Hi,
I need to analyze down-sampled data of couple of Rna_Seq full data set (samples,paired-end,fastq).sub-sampling method should work the same for all samples. In the end I compare for example how 5% of full data differs from 10% of full and 20 and 40% as well. (a sample is :ERR188044) The final graph will depict how amount of data affects the result.
The question is : How to download the data in these four forms ? shall I firstly download the full data and then downsample ? Or I can directly download down-sampled data. how to sub-sample data to get only a few number of specific chromosomes ? how to sub-sample data to get only a percent of whole paired-end reads?
What do you suggest me to do ?
Your advice is appreciated.
Thanks.
UInless you are doing a 2-pass alignment, I'd say that reads are aligned independently. Wouldn't it then be easier/most efficient to downsample the read counts table? See for example subsample.
If you just need counts, then yes. It's not clear to me that that's exactly what's going on here, though.

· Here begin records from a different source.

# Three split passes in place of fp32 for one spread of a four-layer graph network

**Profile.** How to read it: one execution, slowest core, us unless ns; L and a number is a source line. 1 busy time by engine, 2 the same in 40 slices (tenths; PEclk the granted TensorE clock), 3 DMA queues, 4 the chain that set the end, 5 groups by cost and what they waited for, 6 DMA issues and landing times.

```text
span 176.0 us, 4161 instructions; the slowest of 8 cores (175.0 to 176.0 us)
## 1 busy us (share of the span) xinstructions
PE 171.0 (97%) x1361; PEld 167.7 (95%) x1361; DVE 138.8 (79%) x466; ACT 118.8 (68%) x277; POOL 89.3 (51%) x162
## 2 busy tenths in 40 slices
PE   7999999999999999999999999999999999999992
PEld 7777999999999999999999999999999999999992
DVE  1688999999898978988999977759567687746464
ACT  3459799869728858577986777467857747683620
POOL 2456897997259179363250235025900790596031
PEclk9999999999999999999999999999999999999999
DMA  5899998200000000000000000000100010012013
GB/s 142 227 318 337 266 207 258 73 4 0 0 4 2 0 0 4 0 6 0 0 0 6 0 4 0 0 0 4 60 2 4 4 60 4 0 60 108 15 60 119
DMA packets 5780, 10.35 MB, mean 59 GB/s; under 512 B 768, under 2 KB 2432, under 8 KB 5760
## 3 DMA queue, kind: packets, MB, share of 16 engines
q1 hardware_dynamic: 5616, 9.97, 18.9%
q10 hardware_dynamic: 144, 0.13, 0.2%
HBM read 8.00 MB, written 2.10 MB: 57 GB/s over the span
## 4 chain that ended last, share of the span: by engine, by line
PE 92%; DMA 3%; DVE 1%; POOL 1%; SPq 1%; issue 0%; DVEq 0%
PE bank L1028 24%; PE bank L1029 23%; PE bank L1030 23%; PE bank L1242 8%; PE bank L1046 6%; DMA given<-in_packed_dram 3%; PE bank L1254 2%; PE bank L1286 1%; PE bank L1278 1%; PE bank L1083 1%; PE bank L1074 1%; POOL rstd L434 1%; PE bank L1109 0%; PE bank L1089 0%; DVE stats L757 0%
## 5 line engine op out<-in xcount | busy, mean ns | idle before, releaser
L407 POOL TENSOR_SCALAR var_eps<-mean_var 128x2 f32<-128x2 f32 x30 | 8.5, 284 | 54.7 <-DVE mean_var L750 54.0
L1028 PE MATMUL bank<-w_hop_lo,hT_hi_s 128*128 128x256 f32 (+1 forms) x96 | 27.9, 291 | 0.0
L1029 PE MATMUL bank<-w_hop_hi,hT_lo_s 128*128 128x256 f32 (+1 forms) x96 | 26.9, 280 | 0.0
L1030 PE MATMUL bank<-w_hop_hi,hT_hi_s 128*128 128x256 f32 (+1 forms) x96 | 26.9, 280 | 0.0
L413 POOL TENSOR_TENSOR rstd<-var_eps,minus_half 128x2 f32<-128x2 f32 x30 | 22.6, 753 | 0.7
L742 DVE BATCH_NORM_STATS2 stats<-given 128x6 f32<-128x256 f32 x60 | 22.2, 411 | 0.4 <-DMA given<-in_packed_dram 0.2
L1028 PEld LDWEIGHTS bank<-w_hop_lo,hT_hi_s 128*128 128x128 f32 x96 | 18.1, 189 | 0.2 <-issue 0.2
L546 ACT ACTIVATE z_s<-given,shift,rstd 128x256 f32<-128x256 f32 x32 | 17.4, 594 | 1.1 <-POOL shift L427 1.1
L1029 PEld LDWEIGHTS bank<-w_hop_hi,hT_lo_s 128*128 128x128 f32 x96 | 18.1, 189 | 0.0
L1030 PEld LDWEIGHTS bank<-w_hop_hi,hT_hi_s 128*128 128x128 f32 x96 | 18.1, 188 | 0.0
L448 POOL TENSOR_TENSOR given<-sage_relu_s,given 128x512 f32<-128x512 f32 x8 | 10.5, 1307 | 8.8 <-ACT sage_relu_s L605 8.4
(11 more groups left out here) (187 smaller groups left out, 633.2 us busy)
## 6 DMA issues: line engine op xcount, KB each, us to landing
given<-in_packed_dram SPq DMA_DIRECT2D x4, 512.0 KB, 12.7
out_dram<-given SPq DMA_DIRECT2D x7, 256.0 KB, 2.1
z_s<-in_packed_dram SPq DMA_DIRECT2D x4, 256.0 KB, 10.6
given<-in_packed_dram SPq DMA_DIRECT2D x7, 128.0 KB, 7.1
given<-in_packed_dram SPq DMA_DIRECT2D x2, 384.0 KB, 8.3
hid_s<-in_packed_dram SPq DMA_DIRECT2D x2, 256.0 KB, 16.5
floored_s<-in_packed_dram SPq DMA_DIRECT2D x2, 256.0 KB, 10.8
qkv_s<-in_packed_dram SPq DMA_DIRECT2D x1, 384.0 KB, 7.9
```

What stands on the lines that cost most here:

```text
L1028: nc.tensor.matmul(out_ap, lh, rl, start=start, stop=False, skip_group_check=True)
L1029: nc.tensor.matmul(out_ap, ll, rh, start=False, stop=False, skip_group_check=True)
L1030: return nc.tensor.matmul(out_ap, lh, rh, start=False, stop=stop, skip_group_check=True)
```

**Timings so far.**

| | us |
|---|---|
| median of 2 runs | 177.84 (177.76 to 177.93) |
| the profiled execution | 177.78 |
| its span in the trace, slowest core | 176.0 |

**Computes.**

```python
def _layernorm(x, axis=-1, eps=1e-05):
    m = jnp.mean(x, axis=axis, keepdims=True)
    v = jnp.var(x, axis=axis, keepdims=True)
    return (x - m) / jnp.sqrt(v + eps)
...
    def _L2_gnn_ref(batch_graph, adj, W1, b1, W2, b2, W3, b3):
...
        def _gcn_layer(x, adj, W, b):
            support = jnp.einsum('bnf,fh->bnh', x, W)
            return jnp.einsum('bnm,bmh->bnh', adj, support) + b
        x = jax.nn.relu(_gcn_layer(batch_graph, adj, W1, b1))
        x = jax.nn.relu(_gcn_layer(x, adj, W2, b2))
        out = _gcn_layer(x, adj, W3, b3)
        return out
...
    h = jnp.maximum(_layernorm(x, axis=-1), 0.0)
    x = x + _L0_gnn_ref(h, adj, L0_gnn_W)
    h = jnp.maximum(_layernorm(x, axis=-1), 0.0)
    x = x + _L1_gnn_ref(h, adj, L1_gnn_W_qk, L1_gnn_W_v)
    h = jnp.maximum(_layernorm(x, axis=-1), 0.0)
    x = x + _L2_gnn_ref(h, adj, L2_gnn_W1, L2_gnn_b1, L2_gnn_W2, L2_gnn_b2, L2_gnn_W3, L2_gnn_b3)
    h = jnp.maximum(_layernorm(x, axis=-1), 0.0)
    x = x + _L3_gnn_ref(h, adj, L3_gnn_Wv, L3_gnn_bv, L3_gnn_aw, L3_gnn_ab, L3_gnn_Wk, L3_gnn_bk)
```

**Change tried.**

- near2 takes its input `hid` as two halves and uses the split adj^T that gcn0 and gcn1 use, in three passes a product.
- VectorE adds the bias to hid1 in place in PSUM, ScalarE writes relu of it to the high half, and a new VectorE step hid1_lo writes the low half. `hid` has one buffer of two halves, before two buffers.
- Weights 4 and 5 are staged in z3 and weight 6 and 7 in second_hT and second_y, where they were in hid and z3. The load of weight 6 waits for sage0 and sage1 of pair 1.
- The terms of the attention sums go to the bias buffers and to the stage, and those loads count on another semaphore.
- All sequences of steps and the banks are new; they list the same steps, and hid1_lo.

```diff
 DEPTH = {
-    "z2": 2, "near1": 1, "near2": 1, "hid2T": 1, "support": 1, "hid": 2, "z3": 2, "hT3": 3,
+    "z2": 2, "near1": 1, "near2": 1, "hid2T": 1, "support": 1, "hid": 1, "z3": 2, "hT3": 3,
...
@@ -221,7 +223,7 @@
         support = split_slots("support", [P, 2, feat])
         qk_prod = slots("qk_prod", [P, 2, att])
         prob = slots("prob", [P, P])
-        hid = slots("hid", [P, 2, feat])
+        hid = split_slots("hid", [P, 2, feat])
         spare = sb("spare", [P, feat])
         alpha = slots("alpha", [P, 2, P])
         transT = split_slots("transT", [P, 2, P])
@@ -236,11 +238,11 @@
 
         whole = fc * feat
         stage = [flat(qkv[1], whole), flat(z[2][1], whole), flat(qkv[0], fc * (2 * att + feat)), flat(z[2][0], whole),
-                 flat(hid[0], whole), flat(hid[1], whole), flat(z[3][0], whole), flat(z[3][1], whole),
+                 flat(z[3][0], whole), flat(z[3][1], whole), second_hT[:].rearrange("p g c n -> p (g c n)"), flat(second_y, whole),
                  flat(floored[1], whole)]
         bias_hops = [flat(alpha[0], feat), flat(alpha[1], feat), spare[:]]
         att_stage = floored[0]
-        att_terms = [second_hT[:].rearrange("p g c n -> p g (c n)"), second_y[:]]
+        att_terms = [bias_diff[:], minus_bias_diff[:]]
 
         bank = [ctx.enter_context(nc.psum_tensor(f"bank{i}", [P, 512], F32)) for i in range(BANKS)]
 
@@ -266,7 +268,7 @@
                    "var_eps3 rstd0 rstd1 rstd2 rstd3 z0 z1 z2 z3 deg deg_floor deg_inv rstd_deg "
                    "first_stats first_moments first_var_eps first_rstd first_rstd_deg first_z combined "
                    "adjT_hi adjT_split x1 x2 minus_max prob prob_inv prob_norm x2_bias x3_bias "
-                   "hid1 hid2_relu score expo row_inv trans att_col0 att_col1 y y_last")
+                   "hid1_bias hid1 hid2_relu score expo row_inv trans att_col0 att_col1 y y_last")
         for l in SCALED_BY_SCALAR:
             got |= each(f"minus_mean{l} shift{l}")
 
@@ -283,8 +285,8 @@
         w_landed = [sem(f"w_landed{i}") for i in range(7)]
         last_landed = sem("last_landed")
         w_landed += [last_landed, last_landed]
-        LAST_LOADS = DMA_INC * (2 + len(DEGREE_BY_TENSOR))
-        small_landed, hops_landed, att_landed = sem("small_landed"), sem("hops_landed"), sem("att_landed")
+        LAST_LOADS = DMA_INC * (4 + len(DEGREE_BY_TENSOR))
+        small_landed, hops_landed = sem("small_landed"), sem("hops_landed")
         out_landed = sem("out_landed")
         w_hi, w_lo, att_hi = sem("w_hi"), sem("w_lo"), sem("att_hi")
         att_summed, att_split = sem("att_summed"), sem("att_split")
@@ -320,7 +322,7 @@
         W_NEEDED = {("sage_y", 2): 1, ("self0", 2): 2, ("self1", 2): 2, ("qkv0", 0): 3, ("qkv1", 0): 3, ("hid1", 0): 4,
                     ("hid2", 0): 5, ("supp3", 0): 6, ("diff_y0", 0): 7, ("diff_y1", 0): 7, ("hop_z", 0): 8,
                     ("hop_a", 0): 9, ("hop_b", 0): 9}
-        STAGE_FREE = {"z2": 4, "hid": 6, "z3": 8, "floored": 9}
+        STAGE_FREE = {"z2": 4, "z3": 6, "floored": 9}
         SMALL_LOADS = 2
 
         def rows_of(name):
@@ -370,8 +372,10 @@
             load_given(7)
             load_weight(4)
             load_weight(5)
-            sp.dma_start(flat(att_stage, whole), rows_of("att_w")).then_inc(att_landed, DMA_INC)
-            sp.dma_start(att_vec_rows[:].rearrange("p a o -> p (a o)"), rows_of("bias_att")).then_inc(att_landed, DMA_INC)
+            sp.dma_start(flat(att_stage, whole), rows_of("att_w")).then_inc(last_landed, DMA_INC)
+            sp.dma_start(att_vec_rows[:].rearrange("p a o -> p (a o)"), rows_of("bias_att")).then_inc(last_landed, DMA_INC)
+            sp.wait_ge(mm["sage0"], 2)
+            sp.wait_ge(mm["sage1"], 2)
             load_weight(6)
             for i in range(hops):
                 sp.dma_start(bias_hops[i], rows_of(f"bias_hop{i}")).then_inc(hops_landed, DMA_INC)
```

thanks, Devon! could you please tell what do you mean by subsampling typically few times? i do understand that in order for it to be robust its better to do subsampling several times.. but i dont know how to understand how many times? and how to do it using seqtk? For instance, if I need to downsample 10 M PE reads to 2 M PE reads, should I subsample 500 000 PE reads from say, 4 times, and then merge together? But then I have a problem because how can I do it with seqtk it will lead to repeats cause every time I subsample from the same original file randomly.. could you please recommend anything to look into to get more ideas of what could i decide on it? thank you!
2 or 3 times per read number should be fine to produce a smooth enough curve. So if you start with 10 million reads, the produce 2 or 3 datasets each of 1, 3, 5 and 7 million reads. You can just rerun seqtk with a different seed each time, since otherwise you'll end up with the same subsampled reads again and again.